[Directions for this task]:
Each line of the listing that includes the string "mean" needs to be located and copied.
Data supplied Block Start
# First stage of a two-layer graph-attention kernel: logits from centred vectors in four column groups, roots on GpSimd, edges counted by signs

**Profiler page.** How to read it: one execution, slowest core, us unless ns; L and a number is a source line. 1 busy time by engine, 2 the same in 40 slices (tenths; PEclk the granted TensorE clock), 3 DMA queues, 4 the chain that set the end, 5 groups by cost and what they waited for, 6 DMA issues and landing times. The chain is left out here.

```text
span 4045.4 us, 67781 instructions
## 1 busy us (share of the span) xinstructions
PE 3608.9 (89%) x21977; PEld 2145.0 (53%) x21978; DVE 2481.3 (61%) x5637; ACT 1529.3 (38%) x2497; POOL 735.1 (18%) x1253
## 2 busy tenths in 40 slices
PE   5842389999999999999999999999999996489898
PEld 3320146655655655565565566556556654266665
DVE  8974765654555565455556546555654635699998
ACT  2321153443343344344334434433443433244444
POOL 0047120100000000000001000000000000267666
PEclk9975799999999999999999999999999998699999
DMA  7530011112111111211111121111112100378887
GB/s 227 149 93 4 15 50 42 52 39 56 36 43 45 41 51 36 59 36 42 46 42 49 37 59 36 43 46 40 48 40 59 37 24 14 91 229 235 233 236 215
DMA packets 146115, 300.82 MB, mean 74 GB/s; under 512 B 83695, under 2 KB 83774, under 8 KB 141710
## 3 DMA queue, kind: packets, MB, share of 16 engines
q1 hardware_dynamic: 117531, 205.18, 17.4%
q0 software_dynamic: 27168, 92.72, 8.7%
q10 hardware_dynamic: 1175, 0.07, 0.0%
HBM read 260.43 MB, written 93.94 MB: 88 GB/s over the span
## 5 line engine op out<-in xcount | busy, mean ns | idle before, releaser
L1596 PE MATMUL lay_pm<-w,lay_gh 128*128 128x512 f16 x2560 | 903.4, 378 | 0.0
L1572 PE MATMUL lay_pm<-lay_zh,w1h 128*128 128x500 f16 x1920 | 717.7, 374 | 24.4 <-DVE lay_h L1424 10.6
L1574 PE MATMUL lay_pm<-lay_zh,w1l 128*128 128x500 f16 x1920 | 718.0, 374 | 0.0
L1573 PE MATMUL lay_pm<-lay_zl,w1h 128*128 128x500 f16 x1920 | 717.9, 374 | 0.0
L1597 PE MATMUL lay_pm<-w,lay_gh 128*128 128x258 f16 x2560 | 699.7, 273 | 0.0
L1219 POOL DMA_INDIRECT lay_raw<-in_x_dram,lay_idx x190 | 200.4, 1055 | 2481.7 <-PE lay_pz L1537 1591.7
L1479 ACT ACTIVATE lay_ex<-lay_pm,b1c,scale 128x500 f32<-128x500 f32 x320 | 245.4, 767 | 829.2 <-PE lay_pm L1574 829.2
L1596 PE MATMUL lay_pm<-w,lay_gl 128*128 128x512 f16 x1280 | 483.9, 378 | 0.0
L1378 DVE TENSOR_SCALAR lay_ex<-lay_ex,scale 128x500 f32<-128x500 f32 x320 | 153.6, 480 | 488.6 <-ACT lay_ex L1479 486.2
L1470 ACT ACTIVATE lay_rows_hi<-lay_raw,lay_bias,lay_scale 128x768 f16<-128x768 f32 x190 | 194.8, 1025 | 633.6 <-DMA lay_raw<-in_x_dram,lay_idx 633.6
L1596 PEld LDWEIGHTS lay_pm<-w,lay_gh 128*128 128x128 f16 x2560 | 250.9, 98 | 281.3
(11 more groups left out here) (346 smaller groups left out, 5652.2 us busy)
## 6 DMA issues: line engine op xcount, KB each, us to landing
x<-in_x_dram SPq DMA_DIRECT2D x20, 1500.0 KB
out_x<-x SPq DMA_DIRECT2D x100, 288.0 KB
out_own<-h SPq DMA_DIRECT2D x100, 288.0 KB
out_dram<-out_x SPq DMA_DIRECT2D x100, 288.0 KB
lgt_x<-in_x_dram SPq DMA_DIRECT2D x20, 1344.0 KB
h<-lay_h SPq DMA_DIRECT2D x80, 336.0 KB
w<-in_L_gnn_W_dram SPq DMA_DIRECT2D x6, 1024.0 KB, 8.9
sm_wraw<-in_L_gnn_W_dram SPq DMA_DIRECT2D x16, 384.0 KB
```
Data supplied Block End
[Result for this exercise]:
DMA packets 146115, 300.82 MB, mean 74 GB/s; under 512 B 83695, under 2 KB 83774, under 8 KB 141710
## 5 line engine op out<-in xcount | busy, mean ns | idle before, releaser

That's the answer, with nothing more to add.